DATA IN THIS EXERCISE —

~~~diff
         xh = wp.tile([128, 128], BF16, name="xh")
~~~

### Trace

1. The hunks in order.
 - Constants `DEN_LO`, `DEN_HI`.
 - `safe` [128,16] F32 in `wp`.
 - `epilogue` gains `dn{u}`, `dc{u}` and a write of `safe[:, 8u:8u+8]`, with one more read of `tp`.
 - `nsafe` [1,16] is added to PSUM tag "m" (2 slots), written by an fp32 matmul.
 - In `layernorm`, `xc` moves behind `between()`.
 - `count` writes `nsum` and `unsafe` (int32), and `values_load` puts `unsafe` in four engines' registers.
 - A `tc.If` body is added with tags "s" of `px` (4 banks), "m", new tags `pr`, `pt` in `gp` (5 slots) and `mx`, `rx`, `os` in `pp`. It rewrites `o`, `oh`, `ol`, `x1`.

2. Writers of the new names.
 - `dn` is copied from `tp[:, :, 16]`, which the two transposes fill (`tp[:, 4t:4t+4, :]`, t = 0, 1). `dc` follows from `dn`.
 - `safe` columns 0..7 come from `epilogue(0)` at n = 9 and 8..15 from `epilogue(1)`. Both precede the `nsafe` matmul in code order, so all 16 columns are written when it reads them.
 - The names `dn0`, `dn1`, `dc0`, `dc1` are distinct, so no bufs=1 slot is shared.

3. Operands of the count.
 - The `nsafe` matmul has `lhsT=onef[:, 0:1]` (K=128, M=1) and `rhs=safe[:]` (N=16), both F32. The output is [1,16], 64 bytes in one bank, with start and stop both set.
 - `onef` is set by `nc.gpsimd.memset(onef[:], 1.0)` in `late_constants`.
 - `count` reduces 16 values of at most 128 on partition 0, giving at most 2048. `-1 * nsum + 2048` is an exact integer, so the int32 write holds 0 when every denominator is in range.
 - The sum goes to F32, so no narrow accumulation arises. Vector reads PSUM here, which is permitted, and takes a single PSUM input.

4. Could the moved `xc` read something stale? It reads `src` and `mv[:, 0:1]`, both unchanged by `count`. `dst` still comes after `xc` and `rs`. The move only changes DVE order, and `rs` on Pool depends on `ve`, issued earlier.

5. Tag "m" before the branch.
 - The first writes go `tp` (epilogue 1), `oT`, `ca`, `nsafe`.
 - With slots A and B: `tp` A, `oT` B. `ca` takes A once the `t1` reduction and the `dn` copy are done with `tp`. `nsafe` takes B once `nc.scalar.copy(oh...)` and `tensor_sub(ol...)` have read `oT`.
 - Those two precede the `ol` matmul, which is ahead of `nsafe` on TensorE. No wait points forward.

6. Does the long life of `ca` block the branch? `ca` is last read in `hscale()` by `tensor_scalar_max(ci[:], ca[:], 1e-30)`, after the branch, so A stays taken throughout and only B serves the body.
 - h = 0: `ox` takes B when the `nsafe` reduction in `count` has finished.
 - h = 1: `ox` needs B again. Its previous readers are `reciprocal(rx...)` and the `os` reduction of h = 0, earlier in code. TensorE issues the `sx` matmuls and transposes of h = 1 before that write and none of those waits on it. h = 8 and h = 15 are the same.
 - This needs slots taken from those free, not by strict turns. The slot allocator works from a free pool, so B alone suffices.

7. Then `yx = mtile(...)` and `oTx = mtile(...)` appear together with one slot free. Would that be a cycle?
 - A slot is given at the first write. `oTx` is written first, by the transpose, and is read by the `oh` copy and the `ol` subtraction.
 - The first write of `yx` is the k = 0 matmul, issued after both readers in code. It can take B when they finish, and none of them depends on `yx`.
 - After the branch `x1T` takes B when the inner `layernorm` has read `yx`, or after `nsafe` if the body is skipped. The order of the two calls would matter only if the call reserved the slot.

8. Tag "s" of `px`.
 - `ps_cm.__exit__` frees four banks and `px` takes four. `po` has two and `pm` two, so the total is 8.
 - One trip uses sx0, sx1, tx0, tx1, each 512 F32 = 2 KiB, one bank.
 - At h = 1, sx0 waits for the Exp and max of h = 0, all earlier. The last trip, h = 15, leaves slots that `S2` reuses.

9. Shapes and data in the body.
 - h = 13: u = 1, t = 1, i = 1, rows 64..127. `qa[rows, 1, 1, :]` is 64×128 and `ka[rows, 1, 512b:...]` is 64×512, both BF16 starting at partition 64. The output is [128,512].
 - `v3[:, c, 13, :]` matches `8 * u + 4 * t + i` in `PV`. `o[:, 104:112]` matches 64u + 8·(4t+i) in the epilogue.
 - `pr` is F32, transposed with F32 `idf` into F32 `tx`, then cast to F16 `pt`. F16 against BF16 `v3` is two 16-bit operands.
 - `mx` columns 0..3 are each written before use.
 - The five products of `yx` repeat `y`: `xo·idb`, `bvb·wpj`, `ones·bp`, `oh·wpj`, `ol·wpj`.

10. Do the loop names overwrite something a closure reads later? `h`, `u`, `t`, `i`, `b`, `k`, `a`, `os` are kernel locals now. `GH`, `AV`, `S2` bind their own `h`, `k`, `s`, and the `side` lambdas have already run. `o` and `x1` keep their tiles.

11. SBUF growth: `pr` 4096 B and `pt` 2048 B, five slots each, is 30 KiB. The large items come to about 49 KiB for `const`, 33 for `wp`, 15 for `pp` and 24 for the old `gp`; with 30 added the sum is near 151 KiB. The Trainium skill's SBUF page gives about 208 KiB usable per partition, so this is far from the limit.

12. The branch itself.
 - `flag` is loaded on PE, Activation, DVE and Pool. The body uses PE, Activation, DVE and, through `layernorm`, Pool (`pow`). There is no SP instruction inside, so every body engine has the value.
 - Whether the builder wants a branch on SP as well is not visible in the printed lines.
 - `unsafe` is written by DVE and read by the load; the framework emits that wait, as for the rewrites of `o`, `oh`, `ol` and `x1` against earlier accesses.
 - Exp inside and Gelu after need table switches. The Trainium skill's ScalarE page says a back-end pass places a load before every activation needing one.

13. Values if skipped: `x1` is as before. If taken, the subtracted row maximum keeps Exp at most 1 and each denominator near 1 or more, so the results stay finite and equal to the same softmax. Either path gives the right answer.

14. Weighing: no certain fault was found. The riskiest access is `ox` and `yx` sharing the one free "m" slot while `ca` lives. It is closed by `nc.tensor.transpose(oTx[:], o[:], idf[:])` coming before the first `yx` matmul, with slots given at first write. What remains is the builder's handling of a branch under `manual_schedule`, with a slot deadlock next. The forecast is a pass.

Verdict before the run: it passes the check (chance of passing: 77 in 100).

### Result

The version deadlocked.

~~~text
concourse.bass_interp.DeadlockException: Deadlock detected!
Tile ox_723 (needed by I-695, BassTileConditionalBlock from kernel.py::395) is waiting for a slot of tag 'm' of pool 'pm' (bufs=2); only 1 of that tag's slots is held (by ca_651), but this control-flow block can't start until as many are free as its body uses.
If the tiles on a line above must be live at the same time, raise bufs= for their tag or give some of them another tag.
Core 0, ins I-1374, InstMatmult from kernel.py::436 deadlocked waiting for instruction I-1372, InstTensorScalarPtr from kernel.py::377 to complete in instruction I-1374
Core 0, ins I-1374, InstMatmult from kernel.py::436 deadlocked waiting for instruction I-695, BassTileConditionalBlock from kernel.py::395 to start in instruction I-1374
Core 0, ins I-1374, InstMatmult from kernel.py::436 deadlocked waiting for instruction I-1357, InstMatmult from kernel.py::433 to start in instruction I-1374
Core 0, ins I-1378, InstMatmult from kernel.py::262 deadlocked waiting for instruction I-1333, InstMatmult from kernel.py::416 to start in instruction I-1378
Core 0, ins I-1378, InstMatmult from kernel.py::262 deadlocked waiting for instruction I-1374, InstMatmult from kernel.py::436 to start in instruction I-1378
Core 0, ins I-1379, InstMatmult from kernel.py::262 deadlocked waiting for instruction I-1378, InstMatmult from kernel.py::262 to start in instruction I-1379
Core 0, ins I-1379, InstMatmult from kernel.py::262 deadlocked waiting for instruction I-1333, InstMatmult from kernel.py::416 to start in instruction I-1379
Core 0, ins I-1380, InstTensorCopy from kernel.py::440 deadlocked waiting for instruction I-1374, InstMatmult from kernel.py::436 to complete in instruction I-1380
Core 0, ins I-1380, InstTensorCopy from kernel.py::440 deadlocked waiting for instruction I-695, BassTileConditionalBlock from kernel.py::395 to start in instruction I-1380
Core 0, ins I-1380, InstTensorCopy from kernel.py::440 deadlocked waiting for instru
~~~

PROBLEM DESCRIPTION — Exactly one number should be given, showing how many lines of the material above contain the string "precede".

RESULT OF THE TASK — 2